The schematic arrangement of induction type negative and zero sequence relay is shown in the

Fig.10.

Fig. 10 Induction type negative and zero sequence relay

Translay Scheme

The translay relay is another type of differential relay. The arrangement is similar to overcurrent

relay but the secondary winding is not closed on itself. Additionally copper ring or copper shading

bands are provided on the central limb as shown in the Fig. 2.

Fig. 2 Translay relay

These type of relays are used in the feeder protection and the scheme is called Translay

scheme. In this scheme, two such relays are employed at the two ends of feeder as shown in the

Fig. 3.

Fig. 3 Translay scheme of feeder protection

The secondaries of the two relays are connected to each other using pilot wires. The connection

is such that the voltages induced in the two secondaries oppose each other. The copper coils are

used to compensate the effect of pilot wire capacitance currents and unbalance between two

currents transformers.

Under normal operating conditions, the current at the two ends of the feeder is same. The

primaries of the two relays carry the same currents inducing the same voltage in the secondaries. As

these two voltages are in opposition, no current flows through the two secondaries circuits and no

torque is exerted on the discs of both the relays.

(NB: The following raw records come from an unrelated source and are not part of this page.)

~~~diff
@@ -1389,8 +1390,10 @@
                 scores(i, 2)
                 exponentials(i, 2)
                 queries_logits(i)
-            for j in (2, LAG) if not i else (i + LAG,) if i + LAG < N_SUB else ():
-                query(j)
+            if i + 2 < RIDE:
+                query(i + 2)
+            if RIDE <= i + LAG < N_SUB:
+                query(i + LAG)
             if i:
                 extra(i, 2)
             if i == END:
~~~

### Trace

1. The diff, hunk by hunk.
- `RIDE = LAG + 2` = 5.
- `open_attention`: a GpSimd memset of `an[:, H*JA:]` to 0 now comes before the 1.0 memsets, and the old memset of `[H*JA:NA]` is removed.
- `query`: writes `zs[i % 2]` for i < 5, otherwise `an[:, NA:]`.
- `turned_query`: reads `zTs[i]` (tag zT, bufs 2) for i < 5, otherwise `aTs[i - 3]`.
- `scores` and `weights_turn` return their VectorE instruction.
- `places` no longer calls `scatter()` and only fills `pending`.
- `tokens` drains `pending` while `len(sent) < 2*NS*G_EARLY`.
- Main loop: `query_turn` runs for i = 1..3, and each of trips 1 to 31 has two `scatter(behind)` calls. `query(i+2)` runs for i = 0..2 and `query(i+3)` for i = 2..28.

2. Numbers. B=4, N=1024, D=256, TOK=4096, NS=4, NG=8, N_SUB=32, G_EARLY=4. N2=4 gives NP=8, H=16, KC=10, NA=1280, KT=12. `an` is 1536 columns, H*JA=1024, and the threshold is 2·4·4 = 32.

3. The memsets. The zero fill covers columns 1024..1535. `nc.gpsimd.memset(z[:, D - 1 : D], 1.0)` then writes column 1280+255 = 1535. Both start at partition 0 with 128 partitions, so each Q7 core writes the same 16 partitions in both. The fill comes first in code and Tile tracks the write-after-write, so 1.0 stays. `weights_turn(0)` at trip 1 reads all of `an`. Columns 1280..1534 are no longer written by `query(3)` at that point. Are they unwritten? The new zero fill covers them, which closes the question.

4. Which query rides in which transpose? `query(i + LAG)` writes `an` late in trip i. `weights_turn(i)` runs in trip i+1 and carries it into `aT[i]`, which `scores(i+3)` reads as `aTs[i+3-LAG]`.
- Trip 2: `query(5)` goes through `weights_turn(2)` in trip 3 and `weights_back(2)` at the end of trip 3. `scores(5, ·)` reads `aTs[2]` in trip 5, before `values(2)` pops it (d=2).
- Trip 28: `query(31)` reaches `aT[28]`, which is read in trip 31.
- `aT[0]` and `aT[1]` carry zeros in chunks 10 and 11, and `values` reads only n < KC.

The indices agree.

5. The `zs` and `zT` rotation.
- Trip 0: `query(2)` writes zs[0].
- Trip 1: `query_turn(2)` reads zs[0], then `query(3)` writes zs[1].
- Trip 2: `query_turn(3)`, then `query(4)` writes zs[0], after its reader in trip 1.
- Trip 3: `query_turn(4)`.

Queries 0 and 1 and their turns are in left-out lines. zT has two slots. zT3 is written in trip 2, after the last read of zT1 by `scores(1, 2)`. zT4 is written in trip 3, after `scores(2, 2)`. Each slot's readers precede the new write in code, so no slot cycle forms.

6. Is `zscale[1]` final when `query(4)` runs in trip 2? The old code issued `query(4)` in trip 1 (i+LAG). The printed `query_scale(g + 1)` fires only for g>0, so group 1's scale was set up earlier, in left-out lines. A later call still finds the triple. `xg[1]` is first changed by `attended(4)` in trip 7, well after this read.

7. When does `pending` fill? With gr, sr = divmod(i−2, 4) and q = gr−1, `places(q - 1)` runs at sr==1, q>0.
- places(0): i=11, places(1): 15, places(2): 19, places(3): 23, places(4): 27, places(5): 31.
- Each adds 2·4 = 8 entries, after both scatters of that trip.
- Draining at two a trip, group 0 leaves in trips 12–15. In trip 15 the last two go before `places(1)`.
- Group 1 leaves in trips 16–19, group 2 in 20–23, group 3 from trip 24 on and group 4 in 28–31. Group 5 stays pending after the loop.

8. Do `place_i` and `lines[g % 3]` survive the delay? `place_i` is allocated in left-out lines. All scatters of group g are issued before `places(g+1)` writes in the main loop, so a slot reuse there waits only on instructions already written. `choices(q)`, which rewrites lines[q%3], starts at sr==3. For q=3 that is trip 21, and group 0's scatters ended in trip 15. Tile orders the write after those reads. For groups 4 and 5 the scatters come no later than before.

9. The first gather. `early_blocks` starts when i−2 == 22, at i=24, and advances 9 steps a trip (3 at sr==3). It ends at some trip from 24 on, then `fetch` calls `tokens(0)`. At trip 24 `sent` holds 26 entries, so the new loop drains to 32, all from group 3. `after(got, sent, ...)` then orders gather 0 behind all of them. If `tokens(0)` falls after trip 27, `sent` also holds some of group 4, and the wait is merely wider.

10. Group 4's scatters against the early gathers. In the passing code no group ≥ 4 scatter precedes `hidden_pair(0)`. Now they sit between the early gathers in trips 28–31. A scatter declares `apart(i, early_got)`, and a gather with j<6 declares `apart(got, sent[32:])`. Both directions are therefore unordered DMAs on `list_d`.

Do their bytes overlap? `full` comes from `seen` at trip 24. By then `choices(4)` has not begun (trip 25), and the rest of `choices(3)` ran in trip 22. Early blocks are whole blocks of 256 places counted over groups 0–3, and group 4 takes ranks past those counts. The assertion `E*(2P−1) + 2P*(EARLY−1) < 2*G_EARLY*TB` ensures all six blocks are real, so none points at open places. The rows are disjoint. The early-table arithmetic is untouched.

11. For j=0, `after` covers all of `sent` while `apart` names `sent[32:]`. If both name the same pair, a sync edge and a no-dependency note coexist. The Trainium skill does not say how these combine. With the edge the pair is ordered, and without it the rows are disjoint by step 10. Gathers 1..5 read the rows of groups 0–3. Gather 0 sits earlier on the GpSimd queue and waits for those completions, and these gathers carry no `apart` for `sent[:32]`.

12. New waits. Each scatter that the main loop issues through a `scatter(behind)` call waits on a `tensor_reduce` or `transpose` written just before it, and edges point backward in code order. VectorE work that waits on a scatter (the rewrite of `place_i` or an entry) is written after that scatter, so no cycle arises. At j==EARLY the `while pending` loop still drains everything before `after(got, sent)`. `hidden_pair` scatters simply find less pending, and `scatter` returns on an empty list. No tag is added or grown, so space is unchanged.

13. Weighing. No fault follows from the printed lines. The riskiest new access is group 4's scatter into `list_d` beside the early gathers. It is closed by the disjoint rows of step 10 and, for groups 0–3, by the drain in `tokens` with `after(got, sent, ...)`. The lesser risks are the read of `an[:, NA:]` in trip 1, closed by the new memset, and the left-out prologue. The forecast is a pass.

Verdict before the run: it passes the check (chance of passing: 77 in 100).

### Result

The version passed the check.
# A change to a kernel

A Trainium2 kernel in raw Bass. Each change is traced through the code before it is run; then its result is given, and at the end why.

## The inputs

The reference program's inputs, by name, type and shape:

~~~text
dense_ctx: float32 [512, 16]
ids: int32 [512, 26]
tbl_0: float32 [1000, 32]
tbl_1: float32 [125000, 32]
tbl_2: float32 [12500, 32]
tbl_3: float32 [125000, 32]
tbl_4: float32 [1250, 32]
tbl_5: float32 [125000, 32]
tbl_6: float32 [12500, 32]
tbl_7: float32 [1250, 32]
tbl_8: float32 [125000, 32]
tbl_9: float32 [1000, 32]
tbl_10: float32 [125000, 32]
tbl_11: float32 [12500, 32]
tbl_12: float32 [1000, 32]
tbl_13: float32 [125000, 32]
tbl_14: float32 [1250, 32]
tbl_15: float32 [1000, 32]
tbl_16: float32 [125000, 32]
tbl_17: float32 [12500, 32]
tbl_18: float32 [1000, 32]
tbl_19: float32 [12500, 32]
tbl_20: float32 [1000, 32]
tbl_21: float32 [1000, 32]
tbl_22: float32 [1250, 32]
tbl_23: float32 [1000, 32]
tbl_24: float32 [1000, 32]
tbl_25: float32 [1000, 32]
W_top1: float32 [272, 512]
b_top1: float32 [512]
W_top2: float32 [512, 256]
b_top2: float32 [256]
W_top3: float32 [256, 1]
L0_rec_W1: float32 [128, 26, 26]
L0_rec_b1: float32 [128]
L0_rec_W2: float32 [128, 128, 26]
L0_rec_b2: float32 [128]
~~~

When the fault occurs, the currents at the two ends of the feeder are different. Hence unequal

voltages are induced in the secondaries. Hence the circulating current flows in the secondary circuit

causing torque to be exerted on the disc of each relay. But as the secondaries are in opposition,

hence torque in one relay operates so as to close the trip circuit while in other relay the torque just

holds the movement in unoperated position. The care is taken that at least one relay operates under

the fault condition.

Role of copper ring : Mainly relays may operate because of unbalance in the current

transformers. The copper rings are so adjusted that the torque due to current induced in the copper

ring due to primary winding of relay is restraining and do not allow the disc to rotate. It is adjusted

just to neutralise the effect of unbalance between current transformers. The copper rings also

neutralise the effect of pilot capacitive currents. Though the feeder current is same at two ends, the

pilot capacitive currents may allow in the pilots. This current leads the secondary voltage by 90o. The

copper rings are adjusted such that no torque is exerted on the disc, due to such capacitive pilot

currents, by adjusting the angle between the induced current in the disc and secondary current to be

90o.

The advantages of this scheme are,

1. Only two pilot wires are required.

2. The cost is very low.

3. The current transformers with normal design can be employed.

4. The capacitive effects of pilot wire currents do not affect the operation of the relays.